M’ALISTER or DONOGHUE (pauper)

v.

DAVID STEVENSON

Lord Macmillan.

MY LORDS,

    The incident which in its legal bearings your Lordships are called upon to consider in this appeal was in itself of a trivial character, though the consequences to the appellant, as she describes them, were serious enough. It appears from the appellant's allegations that on an evening in August, 1928, she and a friend visited a café in Paisley, where her friend ordered for her some ice cream and a bottle of ginger beer. These were supplied by the shopkeeper, who opened the ginger beer bottle and poured some of the contents over the ice cream which was contained in a tumbler. The appellant drank part of the mixture and her friend then proceeded to pour the remaining contents of the bottle into the tumbler. As she was doing so a decomposed snail floated out with the ginger beer. In consequence of her having drunk part of the contaminated contents of the bottle the appellant alleges that she contracted a serious illness. The bottle is stated to have been of dark opaque glass, so that the condition of the contents could not be ascertained by inspection, and to have been closed with a metal cap, while on the side was a label bearing the name of the respondent, who was the manufacturer of the ginger beer of which the shopkeeper was merely the retailer.

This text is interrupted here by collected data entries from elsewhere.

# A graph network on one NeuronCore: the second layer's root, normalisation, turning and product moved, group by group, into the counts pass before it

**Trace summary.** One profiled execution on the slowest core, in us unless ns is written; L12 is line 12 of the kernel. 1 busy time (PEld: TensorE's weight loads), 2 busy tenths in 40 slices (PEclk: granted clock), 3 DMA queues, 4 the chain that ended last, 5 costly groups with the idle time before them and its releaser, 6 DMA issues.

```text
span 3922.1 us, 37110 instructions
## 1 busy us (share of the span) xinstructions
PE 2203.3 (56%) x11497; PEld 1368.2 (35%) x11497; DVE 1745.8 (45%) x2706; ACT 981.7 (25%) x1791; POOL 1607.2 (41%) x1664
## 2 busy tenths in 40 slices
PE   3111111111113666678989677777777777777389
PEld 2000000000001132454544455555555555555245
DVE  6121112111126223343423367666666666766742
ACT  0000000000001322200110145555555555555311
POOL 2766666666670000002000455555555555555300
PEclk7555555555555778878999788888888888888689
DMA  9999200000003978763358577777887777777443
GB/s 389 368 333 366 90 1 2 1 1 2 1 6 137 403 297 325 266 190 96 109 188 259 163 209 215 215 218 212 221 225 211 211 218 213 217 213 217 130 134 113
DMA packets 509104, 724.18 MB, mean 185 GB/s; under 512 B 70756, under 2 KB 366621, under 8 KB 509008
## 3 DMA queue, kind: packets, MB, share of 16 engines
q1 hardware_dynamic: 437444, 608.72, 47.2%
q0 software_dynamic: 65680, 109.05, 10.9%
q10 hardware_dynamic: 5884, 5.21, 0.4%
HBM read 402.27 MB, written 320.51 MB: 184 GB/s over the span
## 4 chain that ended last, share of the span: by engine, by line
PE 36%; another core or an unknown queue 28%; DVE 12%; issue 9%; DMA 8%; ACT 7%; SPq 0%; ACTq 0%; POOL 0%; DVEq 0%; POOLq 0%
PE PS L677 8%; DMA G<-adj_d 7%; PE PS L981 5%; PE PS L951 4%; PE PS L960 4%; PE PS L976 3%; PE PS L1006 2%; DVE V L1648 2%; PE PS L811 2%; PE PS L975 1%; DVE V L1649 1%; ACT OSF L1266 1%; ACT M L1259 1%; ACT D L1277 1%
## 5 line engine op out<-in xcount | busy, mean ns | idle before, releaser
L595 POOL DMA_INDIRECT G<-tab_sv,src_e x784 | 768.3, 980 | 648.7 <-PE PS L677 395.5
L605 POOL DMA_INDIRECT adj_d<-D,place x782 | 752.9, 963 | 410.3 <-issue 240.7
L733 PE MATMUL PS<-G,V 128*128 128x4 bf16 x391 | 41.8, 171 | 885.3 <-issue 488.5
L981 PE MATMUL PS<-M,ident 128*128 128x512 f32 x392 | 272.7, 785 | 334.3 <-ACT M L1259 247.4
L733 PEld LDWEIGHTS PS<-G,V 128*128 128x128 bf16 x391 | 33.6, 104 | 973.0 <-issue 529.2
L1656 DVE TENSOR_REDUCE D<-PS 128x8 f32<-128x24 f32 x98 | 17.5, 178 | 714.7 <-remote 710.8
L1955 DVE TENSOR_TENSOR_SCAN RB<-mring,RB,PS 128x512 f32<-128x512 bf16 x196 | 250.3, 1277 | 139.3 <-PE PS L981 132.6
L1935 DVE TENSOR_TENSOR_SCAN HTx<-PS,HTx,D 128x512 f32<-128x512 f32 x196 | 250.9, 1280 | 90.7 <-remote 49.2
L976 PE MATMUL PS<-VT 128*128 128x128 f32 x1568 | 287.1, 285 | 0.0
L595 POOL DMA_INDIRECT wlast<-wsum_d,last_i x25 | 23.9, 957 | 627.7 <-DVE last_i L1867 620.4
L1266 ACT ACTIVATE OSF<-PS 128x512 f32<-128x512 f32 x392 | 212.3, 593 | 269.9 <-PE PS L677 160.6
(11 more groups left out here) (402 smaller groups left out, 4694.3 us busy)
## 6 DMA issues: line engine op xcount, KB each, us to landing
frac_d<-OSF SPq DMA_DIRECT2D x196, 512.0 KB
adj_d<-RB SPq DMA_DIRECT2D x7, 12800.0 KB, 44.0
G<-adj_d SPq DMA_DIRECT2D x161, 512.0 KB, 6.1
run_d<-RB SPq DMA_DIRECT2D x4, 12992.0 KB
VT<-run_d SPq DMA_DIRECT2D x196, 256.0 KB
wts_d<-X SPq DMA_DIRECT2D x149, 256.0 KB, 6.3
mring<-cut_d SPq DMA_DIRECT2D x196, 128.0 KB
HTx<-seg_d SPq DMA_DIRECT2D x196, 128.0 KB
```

    The allegations of negligence on which the appellant founds her action against the respondent may be shortly summarised. She says that the ginger beer was manufactured by the respondent for sale as an article of drink to members of the public, including herself; that the presence of a decomposing snail in ginger beer renders the ginger beer harmful and dangerous to those consuming it; and that it was the duty of the respondent to exercise his process of manufacture with sufficient care to prevent snails getting into or remaining in the bottles which he filled with ginger beer. The appellant attacks the respondent's system of conducting his business, alleging that he kept his bottles in premises to which snails had access and that he failed to have his bottles properly inspected for the presence of foreign matter before he filled them.

    The respondent challenged the relevancy of the appellant's averments and, taking them pro veritate, as for this purpose he was bound to do, pleaded that they disclosed no ground of legal liability on his part to the appellant.

    The Lord Ordinary repelled the respondent's plea to the relevancy and allowed the parties a proof of their averments, but on a reclaiming note their Lordships of the Second Division (Lord Hunter dissenting, or perhaps more accurately, protesting) dismissed the action and in doing so followed their decision in the previous cases of Mullen v. Barr & Co. and McGowan v. Barr & Co., 1929 S.C. 461. The only difference in fact between those cases and the present case is that it was a mouse and not a snail which was found in the ginger beer. The present appeal is consequently in effect against the decision in these previous cases, which I now proceed to examine.